(Dataset excerpts)
***
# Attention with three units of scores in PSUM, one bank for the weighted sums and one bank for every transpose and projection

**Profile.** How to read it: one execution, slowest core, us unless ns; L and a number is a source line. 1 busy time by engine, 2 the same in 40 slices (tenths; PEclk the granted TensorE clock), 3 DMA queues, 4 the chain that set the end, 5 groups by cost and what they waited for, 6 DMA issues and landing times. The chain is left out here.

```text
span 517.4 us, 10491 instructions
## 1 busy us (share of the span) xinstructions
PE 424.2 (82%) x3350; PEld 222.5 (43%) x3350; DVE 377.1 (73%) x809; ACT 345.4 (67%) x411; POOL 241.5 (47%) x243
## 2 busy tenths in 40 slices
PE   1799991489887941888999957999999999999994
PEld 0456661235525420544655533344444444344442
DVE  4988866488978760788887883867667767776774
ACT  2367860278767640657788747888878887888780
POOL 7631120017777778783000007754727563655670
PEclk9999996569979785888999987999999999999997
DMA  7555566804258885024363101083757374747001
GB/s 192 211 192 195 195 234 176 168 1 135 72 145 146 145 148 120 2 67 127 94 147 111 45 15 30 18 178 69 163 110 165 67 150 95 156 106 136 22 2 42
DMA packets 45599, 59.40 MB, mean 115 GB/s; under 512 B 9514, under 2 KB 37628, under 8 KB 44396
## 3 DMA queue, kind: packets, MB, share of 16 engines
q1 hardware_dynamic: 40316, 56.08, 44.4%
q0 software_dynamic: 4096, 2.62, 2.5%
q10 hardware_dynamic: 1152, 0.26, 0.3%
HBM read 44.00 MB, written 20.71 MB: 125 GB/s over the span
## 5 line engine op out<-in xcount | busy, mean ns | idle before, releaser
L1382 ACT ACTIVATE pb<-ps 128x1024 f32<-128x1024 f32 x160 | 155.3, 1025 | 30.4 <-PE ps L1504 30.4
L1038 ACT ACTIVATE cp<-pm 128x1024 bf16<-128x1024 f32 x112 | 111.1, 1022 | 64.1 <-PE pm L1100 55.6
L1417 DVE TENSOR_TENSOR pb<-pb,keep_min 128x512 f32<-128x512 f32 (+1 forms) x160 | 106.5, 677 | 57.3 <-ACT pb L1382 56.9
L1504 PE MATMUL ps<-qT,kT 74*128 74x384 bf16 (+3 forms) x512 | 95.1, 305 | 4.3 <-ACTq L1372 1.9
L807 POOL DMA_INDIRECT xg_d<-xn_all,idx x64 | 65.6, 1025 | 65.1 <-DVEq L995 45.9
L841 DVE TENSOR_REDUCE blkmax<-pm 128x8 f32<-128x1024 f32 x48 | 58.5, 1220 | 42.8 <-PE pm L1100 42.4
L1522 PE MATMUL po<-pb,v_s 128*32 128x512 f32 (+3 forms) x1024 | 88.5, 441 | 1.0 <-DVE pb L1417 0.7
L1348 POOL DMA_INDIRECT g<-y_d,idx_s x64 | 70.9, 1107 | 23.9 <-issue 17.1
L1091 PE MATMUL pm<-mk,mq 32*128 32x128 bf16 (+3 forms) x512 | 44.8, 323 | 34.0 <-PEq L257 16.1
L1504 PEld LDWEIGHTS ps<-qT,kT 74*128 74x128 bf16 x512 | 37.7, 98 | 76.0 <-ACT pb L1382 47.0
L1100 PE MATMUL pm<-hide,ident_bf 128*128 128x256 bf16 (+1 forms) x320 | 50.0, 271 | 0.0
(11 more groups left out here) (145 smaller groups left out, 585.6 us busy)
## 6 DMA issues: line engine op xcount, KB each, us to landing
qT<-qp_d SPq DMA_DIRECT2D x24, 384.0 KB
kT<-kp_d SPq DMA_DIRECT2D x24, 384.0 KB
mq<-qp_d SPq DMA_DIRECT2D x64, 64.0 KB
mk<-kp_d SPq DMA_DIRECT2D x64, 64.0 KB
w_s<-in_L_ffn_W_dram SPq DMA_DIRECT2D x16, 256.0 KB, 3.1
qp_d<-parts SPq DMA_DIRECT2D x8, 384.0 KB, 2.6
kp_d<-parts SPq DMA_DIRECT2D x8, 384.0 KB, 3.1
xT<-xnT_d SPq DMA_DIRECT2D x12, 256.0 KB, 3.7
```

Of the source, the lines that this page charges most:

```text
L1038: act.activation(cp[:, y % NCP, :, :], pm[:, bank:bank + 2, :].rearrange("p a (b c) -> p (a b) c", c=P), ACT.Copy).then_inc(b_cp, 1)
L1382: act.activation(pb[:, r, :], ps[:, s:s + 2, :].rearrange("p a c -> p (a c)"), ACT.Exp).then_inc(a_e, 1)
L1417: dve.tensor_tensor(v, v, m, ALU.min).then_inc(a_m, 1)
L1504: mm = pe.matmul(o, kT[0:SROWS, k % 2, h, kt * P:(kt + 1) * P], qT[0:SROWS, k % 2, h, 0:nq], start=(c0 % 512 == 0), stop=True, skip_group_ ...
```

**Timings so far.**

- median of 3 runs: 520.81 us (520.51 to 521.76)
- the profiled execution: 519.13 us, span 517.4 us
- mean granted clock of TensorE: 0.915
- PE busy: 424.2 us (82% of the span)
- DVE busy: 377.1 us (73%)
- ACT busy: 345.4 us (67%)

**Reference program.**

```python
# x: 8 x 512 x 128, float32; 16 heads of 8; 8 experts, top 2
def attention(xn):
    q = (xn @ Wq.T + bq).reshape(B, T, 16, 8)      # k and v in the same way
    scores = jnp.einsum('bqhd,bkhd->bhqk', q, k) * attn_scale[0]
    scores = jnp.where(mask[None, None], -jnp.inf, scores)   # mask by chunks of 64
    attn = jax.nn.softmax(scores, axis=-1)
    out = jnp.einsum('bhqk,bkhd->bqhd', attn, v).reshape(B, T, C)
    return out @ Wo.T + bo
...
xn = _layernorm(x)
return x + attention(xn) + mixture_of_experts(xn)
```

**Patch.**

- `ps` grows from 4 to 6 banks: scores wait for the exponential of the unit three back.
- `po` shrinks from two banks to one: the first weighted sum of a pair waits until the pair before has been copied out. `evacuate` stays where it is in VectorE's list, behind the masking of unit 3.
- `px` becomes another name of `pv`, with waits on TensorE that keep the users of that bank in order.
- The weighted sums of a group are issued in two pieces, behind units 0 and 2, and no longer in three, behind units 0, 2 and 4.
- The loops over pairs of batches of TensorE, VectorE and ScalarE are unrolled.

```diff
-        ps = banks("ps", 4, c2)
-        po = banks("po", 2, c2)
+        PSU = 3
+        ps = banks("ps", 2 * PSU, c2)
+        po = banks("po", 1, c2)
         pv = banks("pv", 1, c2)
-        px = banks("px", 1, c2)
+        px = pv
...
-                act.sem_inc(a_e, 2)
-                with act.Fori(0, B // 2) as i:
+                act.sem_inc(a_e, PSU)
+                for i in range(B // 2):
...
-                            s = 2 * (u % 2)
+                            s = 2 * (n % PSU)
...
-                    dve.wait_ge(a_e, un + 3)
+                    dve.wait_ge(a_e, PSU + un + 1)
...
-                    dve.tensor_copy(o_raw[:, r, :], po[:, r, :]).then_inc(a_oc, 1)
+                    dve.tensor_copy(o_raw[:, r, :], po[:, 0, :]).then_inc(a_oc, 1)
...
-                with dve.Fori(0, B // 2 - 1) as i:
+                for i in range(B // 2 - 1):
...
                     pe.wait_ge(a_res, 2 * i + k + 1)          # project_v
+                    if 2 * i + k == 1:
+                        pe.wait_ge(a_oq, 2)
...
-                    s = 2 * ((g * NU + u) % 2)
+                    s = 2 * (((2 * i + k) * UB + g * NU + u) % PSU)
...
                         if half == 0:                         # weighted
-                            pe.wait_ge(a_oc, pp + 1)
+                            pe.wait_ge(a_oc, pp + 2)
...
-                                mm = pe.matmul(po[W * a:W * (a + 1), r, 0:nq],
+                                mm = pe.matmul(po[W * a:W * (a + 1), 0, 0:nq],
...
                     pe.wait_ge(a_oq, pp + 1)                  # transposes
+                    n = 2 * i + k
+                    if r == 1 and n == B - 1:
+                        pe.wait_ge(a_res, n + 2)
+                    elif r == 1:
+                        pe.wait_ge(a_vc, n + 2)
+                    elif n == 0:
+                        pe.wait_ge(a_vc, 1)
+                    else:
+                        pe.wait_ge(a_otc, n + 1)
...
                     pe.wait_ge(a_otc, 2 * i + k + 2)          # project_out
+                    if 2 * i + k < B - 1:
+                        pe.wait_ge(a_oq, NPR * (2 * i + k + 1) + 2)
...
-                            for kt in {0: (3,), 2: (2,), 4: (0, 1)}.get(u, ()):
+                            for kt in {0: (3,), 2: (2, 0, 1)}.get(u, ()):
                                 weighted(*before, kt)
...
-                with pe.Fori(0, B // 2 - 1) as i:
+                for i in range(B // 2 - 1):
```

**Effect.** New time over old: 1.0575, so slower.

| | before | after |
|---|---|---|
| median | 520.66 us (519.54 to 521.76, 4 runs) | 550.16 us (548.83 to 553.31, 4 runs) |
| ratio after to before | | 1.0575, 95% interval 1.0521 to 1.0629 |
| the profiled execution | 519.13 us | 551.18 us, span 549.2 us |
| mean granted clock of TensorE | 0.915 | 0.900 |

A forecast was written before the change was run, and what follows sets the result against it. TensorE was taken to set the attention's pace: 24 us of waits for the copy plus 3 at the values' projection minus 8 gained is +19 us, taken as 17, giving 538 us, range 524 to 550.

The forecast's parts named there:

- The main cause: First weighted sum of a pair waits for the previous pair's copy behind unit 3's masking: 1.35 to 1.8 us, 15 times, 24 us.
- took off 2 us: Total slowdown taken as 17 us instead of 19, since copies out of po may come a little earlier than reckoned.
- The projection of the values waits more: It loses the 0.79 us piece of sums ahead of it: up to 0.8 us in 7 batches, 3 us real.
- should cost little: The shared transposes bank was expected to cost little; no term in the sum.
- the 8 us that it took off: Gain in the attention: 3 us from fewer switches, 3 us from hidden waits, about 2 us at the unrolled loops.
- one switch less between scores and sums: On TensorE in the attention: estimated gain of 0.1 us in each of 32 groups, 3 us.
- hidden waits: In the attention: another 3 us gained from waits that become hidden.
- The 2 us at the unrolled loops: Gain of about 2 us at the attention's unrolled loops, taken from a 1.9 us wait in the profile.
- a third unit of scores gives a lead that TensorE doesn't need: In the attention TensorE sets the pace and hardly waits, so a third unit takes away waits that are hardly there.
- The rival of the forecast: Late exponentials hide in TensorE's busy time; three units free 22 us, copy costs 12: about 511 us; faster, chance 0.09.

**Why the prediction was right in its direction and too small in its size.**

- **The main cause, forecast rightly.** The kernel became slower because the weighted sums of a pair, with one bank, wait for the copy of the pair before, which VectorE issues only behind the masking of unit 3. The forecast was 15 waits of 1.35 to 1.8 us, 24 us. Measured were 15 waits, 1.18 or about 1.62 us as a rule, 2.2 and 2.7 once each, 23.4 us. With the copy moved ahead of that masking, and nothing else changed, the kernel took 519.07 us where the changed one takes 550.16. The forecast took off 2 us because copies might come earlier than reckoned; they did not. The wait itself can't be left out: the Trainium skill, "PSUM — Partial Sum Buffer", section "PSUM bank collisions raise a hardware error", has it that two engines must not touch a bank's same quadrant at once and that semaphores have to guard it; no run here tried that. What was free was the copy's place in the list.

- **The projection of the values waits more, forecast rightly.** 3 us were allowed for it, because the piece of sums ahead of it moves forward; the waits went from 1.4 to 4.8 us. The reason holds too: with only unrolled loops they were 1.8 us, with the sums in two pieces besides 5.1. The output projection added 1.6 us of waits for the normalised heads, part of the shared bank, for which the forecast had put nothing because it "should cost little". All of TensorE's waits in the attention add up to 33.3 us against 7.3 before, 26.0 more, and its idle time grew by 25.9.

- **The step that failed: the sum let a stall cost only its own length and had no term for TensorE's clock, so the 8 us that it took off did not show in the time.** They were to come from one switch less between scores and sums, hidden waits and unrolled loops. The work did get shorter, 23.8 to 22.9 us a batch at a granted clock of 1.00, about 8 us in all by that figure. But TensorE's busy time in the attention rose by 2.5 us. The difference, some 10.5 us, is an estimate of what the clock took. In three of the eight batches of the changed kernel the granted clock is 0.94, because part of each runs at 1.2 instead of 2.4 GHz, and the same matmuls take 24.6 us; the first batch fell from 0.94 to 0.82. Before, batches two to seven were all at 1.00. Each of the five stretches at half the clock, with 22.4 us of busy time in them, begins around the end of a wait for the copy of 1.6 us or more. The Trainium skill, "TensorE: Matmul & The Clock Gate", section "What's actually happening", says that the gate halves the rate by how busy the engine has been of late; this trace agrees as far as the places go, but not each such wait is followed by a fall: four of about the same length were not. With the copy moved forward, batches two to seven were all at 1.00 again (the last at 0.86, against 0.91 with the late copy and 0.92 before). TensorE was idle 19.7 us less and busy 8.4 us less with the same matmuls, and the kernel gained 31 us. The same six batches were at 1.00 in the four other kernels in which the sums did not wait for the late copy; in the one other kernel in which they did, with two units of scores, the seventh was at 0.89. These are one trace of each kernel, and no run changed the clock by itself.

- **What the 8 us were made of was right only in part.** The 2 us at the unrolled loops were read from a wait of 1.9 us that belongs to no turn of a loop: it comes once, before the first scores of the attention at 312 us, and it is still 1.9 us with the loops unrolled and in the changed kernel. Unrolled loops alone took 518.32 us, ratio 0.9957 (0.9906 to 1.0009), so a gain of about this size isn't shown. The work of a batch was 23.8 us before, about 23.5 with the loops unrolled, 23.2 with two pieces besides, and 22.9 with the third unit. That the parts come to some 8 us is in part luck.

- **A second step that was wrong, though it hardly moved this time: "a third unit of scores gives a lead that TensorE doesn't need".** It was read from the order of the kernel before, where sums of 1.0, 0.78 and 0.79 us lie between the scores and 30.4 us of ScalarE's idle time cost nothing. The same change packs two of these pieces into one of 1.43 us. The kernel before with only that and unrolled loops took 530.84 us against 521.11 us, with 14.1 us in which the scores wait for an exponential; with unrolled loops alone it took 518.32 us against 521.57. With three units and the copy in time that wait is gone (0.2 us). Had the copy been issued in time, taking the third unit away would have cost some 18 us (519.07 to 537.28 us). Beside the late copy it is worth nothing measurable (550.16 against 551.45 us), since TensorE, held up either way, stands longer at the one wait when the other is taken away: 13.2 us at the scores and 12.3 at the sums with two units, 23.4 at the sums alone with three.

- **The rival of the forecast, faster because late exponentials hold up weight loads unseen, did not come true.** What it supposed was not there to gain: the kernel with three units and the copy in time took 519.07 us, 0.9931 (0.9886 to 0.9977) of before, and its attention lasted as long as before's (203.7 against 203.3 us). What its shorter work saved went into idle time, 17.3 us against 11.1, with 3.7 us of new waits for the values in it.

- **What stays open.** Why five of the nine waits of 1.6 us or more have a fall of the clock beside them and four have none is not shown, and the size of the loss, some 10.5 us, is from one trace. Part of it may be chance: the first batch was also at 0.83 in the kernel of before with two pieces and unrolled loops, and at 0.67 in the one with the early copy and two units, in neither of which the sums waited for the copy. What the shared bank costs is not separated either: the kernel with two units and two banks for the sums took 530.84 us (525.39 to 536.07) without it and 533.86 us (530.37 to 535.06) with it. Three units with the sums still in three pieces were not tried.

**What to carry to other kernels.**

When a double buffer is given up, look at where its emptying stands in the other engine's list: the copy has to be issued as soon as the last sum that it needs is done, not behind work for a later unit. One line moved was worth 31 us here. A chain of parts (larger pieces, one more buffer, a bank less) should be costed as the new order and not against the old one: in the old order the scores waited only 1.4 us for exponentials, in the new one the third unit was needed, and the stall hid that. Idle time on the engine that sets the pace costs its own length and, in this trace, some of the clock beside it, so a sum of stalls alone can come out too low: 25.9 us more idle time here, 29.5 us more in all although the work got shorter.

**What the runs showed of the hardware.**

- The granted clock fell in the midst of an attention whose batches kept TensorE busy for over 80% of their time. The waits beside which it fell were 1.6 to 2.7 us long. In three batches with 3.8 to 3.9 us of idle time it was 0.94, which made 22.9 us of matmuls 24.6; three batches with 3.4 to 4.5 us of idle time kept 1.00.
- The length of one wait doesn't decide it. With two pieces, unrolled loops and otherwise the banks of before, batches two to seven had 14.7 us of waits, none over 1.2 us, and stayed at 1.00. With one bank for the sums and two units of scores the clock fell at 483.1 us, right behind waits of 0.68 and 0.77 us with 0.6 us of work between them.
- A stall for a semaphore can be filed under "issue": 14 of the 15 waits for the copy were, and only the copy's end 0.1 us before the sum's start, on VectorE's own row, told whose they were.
***
#### WHAT YOU NEED TO DO:
Only lines containing the string "reshape" are needed. Pull each of them out of the records above.

#### YOUR SOLUTION:
    q = (xn @ Wq.T + bq).reshape(B, T, 16, 8)      # k and v in the same way
    out = jnp.einsum('bhqk,bkhd->bqhd', attn, v).reshape(B, T, C)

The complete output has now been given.